(Beginning of Supplied material)
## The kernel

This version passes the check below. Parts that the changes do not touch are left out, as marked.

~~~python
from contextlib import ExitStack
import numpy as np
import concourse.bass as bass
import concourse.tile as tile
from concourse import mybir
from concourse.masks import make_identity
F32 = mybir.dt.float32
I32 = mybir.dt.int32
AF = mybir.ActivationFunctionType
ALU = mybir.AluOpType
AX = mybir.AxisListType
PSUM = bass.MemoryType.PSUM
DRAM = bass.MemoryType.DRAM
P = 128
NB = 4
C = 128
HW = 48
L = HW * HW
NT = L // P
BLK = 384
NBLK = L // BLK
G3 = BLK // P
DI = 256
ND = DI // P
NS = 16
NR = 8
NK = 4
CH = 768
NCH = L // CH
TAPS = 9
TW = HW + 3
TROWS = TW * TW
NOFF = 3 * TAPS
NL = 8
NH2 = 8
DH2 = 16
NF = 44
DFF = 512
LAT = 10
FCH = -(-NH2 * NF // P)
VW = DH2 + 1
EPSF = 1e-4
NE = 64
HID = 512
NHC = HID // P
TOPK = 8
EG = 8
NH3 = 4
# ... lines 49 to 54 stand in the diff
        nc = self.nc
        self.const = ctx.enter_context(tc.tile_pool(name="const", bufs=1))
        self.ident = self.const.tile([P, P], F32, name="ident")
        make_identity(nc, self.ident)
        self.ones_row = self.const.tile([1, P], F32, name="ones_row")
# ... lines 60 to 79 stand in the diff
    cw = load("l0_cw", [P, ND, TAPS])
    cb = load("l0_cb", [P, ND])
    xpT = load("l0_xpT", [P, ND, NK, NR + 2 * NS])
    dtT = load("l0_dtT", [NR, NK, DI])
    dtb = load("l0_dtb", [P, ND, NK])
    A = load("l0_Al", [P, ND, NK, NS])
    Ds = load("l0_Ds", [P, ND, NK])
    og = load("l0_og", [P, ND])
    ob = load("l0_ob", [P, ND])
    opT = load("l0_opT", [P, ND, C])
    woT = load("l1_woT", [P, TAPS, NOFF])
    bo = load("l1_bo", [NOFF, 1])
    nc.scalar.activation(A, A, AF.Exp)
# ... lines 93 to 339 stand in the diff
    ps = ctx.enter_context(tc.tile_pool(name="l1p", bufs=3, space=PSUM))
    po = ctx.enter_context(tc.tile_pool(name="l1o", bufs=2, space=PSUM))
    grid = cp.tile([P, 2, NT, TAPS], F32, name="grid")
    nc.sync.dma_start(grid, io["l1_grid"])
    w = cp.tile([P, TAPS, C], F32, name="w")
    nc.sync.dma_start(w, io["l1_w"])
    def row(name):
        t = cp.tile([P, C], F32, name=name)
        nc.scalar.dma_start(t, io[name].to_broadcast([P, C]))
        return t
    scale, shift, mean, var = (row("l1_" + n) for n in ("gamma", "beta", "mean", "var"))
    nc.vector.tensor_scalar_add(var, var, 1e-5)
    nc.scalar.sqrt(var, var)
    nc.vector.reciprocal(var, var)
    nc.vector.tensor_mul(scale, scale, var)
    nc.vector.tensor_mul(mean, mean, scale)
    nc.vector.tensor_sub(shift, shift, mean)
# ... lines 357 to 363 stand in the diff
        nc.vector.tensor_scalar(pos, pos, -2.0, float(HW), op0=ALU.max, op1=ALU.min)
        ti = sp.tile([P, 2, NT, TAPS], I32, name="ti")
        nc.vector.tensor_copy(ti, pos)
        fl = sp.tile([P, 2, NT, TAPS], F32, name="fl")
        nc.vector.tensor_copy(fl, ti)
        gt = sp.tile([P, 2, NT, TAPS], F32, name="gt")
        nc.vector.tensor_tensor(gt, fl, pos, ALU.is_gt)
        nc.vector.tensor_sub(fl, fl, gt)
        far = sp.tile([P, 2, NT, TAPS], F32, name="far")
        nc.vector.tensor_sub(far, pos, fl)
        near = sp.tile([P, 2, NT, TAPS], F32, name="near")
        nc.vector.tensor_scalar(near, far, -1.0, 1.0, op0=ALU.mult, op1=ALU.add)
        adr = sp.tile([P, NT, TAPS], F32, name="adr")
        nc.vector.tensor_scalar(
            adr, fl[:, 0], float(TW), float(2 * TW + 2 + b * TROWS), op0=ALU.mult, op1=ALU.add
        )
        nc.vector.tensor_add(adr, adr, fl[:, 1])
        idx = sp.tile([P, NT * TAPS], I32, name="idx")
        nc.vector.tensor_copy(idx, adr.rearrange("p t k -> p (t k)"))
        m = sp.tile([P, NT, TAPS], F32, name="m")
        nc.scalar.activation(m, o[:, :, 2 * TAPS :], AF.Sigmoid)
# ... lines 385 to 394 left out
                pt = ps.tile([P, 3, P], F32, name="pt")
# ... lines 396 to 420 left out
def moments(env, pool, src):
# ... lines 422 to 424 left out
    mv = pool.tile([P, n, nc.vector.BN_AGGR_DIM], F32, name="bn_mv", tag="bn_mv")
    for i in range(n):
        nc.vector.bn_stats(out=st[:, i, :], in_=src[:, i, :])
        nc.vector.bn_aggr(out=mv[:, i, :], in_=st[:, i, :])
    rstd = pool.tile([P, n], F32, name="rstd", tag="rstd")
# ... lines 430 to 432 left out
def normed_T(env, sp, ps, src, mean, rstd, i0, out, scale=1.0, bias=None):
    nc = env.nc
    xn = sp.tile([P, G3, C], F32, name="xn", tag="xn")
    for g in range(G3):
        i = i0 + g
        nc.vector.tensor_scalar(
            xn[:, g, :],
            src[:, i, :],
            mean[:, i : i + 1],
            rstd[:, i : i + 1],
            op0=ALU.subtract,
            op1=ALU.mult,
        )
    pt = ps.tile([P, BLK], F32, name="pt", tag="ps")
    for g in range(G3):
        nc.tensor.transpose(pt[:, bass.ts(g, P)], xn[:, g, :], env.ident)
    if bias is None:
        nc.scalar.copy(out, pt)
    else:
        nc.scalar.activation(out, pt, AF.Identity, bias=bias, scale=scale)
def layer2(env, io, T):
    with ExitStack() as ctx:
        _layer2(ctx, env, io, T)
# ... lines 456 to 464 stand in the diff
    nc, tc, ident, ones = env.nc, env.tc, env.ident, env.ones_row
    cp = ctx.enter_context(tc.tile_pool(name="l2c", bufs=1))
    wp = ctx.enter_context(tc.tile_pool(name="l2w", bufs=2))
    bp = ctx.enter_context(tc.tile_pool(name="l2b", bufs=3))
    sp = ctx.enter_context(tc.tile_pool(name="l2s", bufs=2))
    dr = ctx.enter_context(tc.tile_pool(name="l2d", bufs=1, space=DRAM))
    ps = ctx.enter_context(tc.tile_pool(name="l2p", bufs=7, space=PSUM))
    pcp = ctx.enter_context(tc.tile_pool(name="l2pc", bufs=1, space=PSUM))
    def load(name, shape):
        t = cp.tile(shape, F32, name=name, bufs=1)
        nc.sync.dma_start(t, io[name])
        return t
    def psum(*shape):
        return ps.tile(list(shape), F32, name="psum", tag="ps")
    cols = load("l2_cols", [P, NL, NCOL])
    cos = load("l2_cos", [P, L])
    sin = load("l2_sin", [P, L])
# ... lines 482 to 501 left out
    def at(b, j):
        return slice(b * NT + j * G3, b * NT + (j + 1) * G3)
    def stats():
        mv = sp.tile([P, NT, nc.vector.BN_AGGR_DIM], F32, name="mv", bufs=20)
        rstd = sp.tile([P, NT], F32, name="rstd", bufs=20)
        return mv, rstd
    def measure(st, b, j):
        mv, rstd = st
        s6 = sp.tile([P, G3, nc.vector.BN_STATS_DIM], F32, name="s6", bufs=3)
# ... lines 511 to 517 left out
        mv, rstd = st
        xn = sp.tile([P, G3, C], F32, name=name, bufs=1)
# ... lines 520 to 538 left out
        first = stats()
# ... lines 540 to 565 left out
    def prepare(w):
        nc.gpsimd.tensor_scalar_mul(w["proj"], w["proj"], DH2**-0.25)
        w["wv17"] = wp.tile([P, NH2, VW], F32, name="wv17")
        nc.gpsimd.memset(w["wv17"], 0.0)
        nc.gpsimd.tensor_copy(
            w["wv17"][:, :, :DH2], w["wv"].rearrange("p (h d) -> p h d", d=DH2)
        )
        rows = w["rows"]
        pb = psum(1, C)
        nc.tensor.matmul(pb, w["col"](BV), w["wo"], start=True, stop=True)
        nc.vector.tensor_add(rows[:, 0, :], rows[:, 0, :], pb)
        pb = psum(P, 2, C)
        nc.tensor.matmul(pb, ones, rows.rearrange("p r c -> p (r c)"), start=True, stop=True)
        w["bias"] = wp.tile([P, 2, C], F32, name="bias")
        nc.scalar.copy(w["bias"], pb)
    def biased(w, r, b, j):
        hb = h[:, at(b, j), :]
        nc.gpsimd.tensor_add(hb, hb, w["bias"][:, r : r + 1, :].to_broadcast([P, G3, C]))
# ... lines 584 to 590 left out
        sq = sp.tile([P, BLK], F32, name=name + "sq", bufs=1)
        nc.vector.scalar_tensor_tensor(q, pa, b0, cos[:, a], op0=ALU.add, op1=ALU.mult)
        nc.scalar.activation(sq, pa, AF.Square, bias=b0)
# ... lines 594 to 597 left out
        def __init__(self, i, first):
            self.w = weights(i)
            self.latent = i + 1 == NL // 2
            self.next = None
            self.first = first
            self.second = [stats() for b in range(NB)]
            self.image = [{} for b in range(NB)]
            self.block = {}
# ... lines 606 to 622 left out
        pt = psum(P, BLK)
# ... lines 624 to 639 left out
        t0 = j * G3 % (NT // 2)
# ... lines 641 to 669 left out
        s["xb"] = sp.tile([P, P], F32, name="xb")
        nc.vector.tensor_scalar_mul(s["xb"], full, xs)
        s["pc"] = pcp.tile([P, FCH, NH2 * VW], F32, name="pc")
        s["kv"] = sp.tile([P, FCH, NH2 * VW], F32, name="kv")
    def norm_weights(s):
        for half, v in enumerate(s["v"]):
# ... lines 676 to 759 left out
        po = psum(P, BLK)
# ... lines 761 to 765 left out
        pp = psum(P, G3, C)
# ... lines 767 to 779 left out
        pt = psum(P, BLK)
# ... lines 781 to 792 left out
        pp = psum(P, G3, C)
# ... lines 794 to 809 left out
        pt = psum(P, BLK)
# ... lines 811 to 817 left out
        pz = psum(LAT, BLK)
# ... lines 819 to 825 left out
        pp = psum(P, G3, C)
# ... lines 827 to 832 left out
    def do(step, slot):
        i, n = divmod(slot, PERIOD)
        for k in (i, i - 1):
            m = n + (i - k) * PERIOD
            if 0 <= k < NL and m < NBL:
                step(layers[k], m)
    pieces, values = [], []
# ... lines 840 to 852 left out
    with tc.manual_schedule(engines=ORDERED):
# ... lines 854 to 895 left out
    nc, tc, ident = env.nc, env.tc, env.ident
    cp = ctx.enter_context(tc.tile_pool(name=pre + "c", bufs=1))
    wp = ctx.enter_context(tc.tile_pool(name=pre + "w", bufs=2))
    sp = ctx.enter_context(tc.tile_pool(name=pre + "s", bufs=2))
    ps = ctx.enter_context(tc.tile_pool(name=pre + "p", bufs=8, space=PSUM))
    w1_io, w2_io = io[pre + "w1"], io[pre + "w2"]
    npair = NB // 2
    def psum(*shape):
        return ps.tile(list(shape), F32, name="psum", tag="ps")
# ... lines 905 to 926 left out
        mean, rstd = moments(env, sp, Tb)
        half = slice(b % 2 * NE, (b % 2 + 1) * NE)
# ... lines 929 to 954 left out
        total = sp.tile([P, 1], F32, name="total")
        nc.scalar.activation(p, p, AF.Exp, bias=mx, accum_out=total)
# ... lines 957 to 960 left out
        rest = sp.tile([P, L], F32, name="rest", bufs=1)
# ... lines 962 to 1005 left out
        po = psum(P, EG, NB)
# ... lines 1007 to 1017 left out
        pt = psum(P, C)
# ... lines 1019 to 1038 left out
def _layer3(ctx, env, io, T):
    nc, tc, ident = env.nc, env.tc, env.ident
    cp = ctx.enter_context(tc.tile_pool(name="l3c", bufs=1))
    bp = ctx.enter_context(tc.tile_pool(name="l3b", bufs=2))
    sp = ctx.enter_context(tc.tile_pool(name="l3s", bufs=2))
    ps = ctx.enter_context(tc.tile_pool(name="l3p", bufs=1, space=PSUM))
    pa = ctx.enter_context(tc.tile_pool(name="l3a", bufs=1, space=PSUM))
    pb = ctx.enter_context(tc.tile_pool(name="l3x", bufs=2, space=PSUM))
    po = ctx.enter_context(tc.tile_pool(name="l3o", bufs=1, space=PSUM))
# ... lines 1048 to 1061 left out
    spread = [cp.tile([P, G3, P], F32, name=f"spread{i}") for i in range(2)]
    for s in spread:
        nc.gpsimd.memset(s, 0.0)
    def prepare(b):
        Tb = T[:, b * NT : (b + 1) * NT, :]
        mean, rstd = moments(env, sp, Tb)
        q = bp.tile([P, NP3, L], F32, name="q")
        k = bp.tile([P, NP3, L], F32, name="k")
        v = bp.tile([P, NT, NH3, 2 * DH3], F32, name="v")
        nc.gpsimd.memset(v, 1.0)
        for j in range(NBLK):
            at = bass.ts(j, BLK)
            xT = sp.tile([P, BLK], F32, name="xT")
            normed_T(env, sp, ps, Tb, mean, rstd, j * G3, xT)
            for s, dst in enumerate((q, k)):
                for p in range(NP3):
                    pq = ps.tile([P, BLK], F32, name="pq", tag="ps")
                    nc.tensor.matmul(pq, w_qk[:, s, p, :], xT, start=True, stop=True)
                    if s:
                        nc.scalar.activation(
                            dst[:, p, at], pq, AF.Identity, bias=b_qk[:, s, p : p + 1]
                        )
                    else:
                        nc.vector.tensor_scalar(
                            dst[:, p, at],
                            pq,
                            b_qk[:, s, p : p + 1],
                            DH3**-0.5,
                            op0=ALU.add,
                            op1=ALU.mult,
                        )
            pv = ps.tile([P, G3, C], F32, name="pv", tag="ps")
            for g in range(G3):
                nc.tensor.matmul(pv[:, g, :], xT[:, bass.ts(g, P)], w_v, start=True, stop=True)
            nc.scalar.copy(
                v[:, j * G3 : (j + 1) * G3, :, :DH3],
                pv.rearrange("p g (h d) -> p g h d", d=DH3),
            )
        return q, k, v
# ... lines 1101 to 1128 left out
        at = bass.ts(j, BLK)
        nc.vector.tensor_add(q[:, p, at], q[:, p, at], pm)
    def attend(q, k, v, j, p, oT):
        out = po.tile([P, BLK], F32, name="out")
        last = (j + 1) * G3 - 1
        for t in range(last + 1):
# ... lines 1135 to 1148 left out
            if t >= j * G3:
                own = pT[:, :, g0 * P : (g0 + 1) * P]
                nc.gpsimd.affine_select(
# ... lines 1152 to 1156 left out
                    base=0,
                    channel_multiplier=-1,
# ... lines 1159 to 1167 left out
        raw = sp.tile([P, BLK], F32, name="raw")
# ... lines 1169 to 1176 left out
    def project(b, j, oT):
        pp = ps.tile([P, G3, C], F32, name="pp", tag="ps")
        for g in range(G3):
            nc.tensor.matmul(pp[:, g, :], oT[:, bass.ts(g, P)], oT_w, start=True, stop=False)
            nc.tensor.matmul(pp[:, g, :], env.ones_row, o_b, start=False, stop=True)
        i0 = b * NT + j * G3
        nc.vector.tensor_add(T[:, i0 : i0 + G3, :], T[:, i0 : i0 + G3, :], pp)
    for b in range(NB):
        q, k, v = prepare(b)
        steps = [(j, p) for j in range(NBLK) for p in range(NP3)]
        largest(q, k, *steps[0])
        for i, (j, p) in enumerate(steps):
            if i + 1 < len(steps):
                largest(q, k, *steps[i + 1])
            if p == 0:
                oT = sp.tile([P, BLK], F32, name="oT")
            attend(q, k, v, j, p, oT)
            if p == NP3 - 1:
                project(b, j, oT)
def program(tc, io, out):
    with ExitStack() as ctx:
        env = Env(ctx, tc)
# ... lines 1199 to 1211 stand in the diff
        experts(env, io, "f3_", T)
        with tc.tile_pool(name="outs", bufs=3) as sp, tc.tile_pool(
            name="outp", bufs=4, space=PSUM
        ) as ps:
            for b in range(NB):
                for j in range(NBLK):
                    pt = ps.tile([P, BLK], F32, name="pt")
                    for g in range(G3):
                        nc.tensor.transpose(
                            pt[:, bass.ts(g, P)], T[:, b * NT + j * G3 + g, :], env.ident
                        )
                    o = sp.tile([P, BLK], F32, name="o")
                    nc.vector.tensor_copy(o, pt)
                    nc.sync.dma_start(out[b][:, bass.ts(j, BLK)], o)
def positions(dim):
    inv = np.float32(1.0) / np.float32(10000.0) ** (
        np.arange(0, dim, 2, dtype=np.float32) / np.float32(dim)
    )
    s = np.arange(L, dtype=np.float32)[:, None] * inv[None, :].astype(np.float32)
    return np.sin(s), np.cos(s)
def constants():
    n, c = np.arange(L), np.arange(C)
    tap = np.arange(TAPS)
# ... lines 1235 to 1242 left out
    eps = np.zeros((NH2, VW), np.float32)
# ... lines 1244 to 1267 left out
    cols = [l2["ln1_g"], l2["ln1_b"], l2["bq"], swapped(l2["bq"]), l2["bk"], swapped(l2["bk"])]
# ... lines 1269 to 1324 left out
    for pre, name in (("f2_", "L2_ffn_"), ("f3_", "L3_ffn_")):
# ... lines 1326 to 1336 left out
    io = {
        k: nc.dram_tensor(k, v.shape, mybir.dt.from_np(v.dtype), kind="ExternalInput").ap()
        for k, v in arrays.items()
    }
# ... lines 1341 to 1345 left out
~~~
(End of Supplied material)
Task statement:
Copy out the lines of the data where the word "MemoryType" can be found.

Answer:
PSUM = bass.MemoryType.PSUM
DRAM = bass.MemoryType.DRAM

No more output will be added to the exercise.